(Given records Opens)

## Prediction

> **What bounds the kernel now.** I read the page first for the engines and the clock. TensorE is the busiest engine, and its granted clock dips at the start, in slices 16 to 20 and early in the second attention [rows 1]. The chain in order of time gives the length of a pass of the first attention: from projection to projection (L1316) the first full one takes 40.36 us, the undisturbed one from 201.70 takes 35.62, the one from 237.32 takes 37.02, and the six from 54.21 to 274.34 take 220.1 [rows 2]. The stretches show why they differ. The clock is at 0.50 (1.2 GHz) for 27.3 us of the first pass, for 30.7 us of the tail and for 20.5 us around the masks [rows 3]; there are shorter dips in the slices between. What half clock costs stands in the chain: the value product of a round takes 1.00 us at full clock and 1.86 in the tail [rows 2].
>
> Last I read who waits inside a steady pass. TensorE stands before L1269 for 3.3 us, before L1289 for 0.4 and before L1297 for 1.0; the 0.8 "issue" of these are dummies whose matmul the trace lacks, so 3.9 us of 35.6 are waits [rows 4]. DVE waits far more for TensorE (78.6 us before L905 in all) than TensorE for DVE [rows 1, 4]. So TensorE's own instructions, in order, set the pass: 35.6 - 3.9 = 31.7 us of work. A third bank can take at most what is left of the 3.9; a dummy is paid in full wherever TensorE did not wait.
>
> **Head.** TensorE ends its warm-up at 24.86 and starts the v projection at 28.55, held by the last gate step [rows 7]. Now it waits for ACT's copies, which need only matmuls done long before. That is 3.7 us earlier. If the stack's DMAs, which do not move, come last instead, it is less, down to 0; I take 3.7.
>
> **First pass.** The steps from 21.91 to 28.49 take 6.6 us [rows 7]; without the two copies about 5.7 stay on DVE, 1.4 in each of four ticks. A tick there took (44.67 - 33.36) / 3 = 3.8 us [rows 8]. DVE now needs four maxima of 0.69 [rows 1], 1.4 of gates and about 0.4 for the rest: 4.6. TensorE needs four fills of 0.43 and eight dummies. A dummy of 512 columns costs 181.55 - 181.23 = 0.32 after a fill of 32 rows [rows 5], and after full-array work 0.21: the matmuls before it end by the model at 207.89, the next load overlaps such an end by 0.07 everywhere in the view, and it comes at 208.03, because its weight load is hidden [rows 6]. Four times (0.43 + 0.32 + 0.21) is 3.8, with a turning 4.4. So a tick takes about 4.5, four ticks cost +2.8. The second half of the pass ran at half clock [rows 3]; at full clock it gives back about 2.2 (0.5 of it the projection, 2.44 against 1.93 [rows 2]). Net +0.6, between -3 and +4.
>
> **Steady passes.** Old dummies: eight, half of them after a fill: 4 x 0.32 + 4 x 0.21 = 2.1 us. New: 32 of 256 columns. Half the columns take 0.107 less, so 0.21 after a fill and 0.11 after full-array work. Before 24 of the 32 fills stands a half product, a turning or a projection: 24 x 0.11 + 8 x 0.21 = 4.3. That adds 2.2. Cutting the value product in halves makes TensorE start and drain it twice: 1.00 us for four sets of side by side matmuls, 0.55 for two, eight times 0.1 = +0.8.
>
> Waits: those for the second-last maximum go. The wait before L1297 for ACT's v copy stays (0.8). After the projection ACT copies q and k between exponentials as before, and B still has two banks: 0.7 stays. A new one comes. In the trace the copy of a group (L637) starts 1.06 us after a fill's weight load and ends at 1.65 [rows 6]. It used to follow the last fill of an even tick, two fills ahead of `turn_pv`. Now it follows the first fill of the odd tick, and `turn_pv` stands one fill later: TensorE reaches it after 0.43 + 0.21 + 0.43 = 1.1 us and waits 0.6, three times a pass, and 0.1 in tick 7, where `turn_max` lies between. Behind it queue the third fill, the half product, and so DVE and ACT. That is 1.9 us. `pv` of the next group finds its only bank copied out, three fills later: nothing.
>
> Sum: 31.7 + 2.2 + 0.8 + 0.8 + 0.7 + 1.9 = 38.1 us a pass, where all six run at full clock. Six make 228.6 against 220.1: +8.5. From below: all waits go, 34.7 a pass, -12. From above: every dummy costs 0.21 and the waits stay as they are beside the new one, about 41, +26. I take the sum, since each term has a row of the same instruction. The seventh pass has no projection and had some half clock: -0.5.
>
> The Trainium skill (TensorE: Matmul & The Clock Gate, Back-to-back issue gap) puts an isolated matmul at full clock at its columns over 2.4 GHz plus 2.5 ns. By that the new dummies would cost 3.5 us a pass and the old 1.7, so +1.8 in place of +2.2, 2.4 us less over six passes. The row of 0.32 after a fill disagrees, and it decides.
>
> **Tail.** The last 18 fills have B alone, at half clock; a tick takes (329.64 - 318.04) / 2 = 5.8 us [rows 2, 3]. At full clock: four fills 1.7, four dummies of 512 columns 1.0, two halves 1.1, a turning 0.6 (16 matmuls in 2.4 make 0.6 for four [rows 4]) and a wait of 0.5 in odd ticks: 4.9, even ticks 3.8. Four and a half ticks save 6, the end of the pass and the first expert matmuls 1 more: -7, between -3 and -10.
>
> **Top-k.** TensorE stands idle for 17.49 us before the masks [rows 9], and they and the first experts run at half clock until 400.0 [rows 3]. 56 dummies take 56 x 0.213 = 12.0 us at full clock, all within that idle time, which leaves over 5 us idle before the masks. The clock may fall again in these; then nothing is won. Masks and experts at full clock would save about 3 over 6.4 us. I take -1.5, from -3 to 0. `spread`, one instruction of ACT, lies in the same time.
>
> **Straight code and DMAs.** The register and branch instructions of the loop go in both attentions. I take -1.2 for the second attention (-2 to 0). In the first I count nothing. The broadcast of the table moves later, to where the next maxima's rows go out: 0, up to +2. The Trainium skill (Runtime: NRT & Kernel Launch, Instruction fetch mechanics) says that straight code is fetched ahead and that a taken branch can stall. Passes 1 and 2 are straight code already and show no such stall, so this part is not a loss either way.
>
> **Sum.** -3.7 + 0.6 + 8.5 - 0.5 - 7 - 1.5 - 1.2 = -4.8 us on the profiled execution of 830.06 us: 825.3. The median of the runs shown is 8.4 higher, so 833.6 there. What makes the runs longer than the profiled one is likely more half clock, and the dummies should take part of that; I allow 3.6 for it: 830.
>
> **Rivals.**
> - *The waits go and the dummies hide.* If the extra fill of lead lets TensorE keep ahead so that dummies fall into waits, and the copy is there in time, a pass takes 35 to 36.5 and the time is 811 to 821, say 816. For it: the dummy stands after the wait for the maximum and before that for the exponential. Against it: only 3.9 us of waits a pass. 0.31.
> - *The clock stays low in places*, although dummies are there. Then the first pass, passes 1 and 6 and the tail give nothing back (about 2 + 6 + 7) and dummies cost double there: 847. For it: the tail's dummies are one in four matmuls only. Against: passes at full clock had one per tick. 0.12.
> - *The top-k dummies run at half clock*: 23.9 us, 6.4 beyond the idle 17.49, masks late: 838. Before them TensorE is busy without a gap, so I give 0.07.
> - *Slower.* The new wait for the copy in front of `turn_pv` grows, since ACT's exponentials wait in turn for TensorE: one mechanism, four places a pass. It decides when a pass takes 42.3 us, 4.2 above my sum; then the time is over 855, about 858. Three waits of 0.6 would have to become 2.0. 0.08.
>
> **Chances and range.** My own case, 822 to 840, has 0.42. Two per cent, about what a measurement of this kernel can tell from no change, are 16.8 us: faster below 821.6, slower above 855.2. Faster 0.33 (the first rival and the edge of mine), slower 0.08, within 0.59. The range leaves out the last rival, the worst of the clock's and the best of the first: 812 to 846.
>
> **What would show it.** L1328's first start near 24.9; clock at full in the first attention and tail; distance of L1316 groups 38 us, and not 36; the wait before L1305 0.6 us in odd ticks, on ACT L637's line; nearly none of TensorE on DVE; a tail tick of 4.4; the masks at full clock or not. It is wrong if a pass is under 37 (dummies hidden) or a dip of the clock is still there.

(Given records Closes)
(Given records Opens)

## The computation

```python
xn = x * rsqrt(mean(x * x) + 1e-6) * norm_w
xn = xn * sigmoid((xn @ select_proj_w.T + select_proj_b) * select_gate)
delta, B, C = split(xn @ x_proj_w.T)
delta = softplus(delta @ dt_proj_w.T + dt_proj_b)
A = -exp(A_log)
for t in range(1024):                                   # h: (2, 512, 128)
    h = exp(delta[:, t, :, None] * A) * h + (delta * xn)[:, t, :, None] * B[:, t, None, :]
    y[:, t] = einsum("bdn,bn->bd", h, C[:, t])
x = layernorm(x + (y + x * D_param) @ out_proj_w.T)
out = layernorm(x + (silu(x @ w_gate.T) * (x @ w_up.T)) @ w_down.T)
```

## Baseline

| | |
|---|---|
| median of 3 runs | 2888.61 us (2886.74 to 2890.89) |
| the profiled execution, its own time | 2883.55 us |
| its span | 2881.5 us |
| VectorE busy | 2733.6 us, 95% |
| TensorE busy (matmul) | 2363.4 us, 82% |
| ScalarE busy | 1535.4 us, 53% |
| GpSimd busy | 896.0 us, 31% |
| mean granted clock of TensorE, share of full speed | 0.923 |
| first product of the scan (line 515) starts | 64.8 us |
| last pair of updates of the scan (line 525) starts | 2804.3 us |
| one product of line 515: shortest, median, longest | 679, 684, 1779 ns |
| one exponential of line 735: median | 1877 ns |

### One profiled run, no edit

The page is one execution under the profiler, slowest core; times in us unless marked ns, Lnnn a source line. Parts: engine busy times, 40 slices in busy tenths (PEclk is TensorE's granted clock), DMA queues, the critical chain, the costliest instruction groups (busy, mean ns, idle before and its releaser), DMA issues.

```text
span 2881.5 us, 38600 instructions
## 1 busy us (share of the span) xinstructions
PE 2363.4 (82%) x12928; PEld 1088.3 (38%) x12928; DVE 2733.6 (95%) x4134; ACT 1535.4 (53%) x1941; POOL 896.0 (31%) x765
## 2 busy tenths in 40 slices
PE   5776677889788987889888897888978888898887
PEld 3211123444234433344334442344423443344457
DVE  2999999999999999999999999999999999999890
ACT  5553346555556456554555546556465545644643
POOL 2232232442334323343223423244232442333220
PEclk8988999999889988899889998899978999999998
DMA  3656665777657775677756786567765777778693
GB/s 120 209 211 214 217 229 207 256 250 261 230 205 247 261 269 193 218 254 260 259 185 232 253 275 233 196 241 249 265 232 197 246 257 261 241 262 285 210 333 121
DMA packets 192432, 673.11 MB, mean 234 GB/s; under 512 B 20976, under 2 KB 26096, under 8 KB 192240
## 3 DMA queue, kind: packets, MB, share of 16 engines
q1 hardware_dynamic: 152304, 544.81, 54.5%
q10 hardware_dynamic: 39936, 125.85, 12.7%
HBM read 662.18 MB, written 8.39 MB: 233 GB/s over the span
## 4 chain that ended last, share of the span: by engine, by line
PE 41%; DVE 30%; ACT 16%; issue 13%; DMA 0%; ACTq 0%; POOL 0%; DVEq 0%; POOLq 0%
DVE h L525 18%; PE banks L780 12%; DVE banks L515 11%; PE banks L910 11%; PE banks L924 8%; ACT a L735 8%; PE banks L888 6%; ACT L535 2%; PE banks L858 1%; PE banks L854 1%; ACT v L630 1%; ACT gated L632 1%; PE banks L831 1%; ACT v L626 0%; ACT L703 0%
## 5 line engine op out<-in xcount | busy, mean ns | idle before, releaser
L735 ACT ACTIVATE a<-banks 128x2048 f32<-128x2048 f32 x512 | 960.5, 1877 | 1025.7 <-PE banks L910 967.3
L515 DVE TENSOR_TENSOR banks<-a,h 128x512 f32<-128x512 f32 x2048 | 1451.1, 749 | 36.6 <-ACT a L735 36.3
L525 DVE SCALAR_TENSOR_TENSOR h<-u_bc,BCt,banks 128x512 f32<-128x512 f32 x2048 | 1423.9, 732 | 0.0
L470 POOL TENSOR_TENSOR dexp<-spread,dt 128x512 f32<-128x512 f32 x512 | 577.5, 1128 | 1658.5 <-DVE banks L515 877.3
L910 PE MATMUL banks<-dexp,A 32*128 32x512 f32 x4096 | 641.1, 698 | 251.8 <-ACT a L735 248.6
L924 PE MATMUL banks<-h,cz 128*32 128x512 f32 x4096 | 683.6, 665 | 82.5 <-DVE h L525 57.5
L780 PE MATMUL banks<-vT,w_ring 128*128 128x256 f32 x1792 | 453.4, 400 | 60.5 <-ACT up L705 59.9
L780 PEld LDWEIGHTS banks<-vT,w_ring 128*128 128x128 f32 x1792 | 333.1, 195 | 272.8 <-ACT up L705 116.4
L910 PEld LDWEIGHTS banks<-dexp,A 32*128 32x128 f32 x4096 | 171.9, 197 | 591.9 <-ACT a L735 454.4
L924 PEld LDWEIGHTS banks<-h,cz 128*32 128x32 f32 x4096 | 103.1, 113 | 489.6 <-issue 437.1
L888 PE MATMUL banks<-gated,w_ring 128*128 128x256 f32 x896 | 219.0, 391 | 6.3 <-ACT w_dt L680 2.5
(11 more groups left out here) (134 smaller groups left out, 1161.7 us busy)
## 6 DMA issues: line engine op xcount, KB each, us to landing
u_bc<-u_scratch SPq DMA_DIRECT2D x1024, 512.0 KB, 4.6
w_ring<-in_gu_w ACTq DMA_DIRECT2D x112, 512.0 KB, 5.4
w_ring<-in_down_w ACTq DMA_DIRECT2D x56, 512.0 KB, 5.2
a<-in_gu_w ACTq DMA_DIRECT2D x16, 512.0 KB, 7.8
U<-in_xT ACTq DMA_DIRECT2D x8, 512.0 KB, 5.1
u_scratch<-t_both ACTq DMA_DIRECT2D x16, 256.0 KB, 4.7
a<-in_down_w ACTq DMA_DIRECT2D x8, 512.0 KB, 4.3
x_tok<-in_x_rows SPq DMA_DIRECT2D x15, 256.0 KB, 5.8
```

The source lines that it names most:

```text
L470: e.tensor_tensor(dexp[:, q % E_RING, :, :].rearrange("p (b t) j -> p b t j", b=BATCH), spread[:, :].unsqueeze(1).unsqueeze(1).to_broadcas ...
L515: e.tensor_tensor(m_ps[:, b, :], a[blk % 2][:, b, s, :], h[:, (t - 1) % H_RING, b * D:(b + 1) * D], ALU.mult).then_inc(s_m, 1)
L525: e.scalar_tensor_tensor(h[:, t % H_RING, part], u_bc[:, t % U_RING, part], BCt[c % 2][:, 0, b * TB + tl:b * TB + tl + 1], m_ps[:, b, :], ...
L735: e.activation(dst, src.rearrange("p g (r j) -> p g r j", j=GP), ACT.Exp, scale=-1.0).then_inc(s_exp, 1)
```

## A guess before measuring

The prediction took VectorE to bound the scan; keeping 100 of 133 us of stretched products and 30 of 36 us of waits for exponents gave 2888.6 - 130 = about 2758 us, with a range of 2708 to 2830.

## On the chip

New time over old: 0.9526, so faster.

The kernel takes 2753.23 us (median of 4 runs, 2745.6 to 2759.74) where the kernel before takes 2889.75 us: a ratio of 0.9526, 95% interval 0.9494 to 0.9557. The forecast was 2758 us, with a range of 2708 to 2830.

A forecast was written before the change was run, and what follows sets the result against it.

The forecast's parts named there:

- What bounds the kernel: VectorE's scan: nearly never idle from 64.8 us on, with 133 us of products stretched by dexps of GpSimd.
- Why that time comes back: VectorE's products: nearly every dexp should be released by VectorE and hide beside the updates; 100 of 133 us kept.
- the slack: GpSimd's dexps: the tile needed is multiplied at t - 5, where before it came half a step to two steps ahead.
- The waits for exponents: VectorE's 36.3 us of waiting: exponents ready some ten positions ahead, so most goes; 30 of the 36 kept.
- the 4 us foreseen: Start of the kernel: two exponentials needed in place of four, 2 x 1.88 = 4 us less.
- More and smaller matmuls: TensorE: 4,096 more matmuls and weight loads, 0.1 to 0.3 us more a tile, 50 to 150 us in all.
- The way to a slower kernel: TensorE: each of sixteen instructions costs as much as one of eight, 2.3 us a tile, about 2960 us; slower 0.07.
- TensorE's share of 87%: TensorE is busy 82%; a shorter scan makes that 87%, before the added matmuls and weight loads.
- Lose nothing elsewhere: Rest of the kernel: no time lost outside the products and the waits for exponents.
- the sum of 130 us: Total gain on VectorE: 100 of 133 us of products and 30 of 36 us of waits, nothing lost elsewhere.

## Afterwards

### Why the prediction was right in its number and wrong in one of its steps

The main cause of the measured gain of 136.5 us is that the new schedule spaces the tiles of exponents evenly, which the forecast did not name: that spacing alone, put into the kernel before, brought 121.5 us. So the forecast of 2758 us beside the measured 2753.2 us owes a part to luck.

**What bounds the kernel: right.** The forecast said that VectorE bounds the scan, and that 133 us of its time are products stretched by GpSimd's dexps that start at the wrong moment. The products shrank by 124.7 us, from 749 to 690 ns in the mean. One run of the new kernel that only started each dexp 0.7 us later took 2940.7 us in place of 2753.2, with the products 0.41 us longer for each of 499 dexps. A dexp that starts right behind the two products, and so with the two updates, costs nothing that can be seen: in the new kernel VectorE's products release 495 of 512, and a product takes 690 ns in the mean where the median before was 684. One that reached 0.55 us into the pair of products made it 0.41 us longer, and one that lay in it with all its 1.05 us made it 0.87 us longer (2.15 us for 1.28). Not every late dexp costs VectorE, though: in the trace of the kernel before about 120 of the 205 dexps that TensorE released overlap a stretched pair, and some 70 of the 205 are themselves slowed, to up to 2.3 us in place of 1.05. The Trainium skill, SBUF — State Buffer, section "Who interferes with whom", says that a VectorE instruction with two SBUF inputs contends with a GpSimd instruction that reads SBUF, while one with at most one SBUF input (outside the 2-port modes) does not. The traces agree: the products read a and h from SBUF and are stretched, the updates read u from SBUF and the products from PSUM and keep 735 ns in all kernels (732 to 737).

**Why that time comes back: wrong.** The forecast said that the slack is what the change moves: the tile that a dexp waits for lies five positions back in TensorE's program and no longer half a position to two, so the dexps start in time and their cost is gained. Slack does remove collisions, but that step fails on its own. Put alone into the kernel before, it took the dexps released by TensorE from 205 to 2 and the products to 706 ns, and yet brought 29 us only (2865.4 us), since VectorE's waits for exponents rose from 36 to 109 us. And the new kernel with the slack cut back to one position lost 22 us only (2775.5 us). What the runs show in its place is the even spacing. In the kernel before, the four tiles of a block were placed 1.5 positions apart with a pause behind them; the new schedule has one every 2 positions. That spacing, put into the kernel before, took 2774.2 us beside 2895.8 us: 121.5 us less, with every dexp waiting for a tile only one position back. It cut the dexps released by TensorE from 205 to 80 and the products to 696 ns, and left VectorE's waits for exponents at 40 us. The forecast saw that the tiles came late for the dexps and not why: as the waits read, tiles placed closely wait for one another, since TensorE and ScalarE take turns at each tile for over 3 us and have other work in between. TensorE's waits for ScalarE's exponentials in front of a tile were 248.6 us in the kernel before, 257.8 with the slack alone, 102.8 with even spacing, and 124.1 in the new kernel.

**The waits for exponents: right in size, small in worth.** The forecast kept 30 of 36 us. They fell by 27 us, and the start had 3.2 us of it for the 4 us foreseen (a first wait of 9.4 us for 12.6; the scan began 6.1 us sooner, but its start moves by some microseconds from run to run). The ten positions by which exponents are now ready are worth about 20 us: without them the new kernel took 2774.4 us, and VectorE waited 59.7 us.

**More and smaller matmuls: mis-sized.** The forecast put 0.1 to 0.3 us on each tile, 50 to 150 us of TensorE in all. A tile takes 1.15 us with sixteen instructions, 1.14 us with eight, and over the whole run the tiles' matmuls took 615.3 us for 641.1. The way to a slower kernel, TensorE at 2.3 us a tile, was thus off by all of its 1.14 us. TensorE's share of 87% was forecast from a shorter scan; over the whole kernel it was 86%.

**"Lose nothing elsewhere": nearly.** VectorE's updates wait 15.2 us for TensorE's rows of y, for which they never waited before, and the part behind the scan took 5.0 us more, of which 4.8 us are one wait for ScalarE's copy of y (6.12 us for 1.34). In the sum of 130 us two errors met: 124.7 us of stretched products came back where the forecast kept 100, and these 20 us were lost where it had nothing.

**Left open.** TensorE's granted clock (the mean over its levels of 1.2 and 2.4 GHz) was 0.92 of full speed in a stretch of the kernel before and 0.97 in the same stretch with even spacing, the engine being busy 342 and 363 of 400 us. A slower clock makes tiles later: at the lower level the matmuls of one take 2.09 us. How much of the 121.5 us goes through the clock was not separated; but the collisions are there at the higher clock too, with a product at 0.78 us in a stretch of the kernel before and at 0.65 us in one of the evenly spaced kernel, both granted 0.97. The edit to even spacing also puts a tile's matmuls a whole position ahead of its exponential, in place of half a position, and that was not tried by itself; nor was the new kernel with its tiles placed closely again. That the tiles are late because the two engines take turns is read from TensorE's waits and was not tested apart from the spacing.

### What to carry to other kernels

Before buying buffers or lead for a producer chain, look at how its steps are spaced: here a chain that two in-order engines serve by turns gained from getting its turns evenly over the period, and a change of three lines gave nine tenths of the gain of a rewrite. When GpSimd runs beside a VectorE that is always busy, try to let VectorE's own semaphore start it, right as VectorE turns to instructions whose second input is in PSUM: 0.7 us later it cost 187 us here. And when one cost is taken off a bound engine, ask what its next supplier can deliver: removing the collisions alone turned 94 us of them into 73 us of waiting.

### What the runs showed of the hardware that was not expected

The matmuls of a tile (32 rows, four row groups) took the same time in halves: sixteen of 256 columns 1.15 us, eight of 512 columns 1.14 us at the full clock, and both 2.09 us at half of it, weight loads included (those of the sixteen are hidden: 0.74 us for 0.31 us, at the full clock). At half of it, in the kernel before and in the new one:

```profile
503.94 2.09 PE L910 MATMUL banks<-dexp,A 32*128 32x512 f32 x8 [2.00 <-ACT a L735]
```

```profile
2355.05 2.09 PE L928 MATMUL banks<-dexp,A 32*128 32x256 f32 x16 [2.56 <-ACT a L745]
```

(Given records Closes)

What is being asked –
In the data, find how many lines hold the string "halves", and answer with the number only.

Answer section –
3